Maior escola estadual de Gramado adere à greve

Assim como a Ramos Pacheco, educandário paralisa de forma parcial e por tempo indeterminado

Letícia de Lima/Ges-Especial
Santos Dumont fica na área central de Gramado
Além do educandário do bairro Floresta, Escola Boaventura Ramos Pacheco, que anunciou na semana passada greve parcial, o maior educandário estadual de Gramado, a Escola Santos Dumont, também aderiu ao movimento. Apenas as turmas do 1° ao 5° ano continuam com aulas normalmente e algumas do ensino fundamental, pois três professores optaram em atender normalmente.

“Com isso, o Ensino Fundamental terá uma ou duas tardes de aula na semana”, explica a vice-diretora do turno Andreia Franzen.
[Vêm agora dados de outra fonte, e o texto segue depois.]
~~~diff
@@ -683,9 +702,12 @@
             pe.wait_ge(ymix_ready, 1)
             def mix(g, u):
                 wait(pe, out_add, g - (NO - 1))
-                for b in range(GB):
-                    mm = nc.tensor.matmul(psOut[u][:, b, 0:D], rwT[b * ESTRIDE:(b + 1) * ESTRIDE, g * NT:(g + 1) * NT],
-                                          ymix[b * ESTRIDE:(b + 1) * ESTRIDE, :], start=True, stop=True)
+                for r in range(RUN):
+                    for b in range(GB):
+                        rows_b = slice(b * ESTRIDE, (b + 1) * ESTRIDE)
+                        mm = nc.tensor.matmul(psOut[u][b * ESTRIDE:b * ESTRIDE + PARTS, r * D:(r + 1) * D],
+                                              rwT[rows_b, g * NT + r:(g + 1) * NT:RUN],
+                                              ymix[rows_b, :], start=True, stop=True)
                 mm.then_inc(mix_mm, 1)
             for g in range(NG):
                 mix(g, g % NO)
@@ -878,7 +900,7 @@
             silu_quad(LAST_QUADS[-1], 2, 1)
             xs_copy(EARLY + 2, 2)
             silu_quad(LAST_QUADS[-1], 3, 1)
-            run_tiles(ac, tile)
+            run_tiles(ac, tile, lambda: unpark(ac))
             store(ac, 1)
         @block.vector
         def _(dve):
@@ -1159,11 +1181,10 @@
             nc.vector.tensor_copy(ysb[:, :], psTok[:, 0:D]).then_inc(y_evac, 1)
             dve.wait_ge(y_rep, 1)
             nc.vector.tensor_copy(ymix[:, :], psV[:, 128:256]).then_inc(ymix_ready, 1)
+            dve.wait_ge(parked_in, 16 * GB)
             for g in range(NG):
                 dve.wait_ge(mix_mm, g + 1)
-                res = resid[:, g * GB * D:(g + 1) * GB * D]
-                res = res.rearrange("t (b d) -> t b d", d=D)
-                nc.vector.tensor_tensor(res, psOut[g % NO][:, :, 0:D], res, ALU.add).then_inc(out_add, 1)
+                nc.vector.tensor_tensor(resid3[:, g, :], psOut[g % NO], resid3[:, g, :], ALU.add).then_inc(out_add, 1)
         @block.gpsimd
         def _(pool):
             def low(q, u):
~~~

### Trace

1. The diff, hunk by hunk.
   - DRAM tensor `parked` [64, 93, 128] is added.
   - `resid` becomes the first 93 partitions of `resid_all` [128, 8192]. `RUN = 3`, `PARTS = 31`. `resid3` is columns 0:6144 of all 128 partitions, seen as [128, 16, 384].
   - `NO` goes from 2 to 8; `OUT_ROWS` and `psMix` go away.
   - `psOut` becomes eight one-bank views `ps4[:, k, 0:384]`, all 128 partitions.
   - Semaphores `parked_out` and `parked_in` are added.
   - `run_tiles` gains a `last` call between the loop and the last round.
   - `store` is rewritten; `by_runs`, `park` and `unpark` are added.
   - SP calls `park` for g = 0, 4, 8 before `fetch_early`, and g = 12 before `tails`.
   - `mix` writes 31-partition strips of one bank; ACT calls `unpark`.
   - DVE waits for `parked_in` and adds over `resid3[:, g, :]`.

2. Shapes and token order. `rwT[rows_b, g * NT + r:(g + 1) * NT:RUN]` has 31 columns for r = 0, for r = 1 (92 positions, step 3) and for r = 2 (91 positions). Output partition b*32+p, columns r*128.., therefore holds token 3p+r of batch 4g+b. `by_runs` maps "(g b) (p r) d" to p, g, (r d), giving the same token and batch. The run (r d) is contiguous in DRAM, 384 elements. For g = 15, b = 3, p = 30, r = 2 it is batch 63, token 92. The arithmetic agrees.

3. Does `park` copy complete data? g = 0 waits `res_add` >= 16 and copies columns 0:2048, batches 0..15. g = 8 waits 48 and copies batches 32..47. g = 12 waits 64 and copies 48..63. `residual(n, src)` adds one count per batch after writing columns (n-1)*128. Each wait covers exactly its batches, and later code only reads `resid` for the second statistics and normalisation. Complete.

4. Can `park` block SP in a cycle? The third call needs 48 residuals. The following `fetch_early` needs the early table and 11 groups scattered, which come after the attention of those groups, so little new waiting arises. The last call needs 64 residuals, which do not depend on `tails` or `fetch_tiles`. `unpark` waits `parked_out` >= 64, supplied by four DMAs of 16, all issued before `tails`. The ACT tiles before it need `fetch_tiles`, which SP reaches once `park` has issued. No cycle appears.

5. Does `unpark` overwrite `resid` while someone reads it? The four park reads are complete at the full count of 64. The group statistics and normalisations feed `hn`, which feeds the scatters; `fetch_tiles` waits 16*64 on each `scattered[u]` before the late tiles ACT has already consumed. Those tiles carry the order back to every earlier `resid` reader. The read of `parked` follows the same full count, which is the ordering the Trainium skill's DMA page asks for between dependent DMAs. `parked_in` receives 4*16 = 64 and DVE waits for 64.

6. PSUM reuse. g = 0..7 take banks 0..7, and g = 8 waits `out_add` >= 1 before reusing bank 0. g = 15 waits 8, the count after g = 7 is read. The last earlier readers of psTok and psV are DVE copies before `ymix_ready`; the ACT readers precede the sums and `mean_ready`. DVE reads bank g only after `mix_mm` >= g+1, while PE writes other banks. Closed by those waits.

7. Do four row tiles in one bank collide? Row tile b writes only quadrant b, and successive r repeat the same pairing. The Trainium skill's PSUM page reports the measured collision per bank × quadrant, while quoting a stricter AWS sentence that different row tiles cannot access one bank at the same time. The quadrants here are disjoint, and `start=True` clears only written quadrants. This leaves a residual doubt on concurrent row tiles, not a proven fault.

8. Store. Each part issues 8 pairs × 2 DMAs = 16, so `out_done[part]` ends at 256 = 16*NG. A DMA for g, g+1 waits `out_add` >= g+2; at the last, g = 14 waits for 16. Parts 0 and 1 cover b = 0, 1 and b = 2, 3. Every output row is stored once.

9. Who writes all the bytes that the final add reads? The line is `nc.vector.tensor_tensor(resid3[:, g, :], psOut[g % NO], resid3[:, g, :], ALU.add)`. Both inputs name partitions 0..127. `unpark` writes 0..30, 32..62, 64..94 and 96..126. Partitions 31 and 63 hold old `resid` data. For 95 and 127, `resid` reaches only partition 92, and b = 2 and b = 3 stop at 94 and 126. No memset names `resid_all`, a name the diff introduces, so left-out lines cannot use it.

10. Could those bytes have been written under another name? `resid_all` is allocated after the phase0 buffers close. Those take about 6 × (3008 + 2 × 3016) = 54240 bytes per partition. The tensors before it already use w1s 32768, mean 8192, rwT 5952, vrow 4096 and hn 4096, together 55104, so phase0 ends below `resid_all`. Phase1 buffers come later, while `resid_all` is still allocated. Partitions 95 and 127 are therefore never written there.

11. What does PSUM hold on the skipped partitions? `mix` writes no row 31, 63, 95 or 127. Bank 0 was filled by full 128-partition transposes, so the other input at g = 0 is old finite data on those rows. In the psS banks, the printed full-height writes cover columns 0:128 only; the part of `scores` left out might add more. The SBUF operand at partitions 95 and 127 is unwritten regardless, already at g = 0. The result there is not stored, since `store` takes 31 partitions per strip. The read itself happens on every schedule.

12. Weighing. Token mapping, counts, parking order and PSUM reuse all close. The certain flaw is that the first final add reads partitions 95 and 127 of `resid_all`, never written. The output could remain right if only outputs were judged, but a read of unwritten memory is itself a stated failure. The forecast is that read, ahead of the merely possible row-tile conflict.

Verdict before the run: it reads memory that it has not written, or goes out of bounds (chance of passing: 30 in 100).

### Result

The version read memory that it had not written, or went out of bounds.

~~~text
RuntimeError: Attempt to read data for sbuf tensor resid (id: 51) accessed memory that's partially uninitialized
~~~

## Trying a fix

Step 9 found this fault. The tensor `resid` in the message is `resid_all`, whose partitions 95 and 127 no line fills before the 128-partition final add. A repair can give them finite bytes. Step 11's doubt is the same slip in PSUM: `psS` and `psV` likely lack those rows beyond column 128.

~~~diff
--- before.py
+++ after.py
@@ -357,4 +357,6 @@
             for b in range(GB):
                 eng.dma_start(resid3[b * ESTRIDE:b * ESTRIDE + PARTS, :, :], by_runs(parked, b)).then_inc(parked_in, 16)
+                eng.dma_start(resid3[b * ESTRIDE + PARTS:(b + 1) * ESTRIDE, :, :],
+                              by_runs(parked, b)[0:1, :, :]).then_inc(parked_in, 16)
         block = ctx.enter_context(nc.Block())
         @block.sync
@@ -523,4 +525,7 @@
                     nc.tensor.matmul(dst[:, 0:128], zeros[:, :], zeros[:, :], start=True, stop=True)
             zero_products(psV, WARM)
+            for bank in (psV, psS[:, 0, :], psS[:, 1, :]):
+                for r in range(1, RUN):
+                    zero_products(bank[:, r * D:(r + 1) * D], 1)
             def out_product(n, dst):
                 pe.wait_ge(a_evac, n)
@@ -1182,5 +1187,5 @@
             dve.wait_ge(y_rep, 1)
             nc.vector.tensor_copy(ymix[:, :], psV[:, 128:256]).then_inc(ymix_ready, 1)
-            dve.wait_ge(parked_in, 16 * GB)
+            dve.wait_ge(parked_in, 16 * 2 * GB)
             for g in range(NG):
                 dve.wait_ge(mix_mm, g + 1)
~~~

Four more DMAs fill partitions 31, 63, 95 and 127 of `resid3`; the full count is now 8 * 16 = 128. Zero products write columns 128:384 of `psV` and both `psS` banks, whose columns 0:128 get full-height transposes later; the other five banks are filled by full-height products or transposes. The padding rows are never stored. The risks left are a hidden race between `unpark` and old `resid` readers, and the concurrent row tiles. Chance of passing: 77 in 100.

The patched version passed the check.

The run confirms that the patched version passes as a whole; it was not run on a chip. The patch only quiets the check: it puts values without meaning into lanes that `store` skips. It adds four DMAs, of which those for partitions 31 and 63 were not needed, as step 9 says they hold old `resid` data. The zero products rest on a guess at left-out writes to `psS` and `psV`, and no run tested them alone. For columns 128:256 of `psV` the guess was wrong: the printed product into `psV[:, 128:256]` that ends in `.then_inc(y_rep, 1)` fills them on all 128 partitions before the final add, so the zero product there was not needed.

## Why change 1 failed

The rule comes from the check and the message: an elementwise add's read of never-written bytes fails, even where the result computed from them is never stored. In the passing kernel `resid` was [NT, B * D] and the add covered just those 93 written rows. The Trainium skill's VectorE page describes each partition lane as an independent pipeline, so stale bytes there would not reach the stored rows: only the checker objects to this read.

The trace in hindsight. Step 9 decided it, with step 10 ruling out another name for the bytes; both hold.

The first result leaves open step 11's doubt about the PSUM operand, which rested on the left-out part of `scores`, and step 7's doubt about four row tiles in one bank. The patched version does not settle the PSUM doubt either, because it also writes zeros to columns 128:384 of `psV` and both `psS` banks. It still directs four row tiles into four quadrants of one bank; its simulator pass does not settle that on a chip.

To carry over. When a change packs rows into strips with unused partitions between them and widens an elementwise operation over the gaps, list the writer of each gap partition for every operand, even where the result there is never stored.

Nos períodos da manhã e a noite a greve no Santos Dumont é geral e por tempo indeterminado. Na escola David Canabarro, situada no bairro Jardim, apenas um professor optou por paralisar, então os períodos deste educador estão sendo adaptados, não afetando os estudantes.

EM CANELA
As escolas estaduais de Canela Adolfo Seibt, Neusa Mari Pacheco – Ciep e João Corrêa reuniram seus professores na noite de ontem para definir os rumos dos próximos dias. Até o fechamento desta edição, as decisões ainda não haviam sido divulgadas. Segundo a supervisora da escola João Corrêa, Andrelise Cruz, nesta terça e quarta-feira nenhuma turma terá aula, pois a categoria participará de assembleias do CPERS - Sindicato dos Professores do Rio Grande do Sul.

Já a Escola Danton Corrêa da Silva está em greve durante esta semana devido ao parcelamento, mas também devido a reforma que ocorre na estrutura da instituição. “Os vereadores de Canela nos prometeram apoio e irão se reunir com os deputados de seus partidos para procurar uma proposta”, comenta a diretora da Danton, Leandra Aires dos Santos. A educadora acrescenta que, devido ao parcelamento, há professores pedindo exoneração do Estado. “Uma professora me relatou que nunca chorou tanto por causa do trabalho quanto agora. Ela teve que parcelar o valor do aluguel no banco e não tem dinheiro nem para ir até Caxias pedir exoneração”, lamentou.

As escolas Carlos Wortmann e a Pedro Oscar Selbach seguem em greve por tempo indeterminado.